Hello, I’m studying the mma
instruction in PTX. And I found the code below which runs correctly. However I can not understand why.
asm volatile(
"mma.sync.aligned.m16n8k8.row.col.f32.tf32.tf32.f32 "
"{%0,%1,%2,%3}, {%4,%5,%6,%7}, {%8,%9}, {%10,%11,%12,%13};\n"
: "=f"(C[cd[0]]), // D[0] 32bit
"=f"(C[cd[1]]), // D[1]
"=f"(C[cd[2]]), // D[2]
"=f"(C[cd[3]]) // D[3]
: "r"(*reinterpret_cast<uint32_t const *>(&A[a[0]])), // A[0] 32bit
"r"(*reinterpret_cast<uint32_t const *>(&A[a[1]])), // A[1]

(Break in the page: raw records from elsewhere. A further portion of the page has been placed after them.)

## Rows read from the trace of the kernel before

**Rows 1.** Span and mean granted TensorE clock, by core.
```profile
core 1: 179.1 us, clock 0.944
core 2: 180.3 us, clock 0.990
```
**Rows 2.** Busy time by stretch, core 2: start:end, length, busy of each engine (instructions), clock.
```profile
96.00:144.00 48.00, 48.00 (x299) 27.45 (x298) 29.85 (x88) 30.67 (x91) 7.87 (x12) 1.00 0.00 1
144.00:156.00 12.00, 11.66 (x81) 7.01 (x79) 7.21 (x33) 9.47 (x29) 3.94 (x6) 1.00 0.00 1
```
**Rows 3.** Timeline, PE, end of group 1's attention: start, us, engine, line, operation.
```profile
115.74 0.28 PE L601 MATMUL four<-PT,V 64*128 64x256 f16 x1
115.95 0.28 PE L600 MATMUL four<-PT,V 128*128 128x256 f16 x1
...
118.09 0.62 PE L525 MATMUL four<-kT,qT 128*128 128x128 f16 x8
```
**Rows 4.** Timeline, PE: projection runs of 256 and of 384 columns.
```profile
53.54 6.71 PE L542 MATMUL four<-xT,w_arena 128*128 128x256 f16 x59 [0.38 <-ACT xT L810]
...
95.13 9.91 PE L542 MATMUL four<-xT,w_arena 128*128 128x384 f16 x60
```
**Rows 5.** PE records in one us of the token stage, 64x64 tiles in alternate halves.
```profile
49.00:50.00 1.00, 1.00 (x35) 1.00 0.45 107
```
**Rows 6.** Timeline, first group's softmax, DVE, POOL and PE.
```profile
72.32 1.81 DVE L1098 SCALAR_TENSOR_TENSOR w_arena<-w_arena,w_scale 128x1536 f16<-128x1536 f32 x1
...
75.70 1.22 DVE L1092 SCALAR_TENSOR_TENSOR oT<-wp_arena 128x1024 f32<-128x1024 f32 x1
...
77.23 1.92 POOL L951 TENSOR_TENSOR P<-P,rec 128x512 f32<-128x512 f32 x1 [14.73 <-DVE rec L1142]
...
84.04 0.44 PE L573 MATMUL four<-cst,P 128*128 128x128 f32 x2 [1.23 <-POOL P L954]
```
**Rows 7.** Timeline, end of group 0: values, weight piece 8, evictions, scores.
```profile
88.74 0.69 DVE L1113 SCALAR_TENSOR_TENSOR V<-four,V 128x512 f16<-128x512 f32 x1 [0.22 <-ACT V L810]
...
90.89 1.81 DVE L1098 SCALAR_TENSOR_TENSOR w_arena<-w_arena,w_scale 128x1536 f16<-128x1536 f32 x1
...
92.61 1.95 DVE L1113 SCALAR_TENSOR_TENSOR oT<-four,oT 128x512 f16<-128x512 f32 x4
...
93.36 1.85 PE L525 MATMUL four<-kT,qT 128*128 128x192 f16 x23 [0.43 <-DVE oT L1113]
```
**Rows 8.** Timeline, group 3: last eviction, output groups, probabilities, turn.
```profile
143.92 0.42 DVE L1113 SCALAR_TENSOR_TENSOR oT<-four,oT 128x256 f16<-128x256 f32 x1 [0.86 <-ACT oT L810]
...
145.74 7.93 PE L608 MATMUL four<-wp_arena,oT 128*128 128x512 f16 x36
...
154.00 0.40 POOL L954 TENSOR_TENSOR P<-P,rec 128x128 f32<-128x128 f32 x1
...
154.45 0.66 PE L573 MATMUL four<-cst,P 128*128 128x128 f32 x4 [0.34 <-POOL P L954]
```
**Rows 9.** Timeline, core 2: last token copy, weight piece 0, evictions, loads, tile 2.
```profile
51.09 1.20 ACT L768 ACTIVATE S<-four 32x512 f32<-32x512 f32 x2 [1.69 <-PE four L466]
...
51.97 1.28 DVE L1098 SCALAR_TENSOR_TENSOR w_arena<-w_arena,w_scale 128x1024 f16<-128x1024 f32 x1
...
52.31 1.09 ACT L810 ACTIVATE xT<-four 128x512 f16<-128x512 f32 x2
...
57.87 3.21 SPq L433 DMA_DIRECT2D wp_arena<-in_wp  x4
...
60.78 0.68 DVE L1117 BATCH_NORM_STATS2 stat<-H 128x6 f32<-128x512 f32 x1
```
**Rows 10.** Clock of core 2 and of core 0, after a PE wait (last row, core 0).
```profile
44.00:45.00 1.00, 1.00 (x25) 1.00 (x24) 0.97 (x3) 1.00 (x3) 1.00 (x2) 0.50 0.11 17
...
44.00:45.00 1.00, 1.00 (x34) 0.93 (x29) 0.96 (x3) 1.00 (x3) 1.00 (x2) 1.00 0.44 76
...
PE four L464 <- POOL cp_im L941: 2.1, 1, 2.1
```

"r"(*reinterpret_cast<uint32_t const *>(&A[a[2]])), // A[2]
"r"(*reinterpret_cast<uint32_t const *>(&A[a[3]])), // A[3]
"r"(*reinterpret_cast<uint32_t const *>(&B[b[0]])), // B[0]
"r"(*reinterpret_cast<uint32_t const *>(&B[b[1]])), // B[1]
"f"(C[cd[0]]), // C[0]
"f"(C[cd[1]]), // C[1]
"f"(C[cd[2]]), // C[2]
"f"(C[cd[3]]) // C[3]
);
// a b cd store the current index of Matrix A B and CD
-
It ueses
mma.sync.aligned.m16n8k8.row.col.f32.tf32.tf32.f32
instruction. I understand that it should use"f"
in PTX code due tof32
. However why A and B is"r"
in PTX code? Shouldn’t it be of type.b32
due totf32
? PTX document says that " A register variable containingtf32
data must be declared with.b32
type.". -
how to understand
*reinterpret_cast<uint32_t const *>(&A[a[0]])
? I do not understand why it use&
andreinterpret_cast
? -
In PTX document, I don’t find the syntax
"f" "r"
. Where can I get the syntax reference?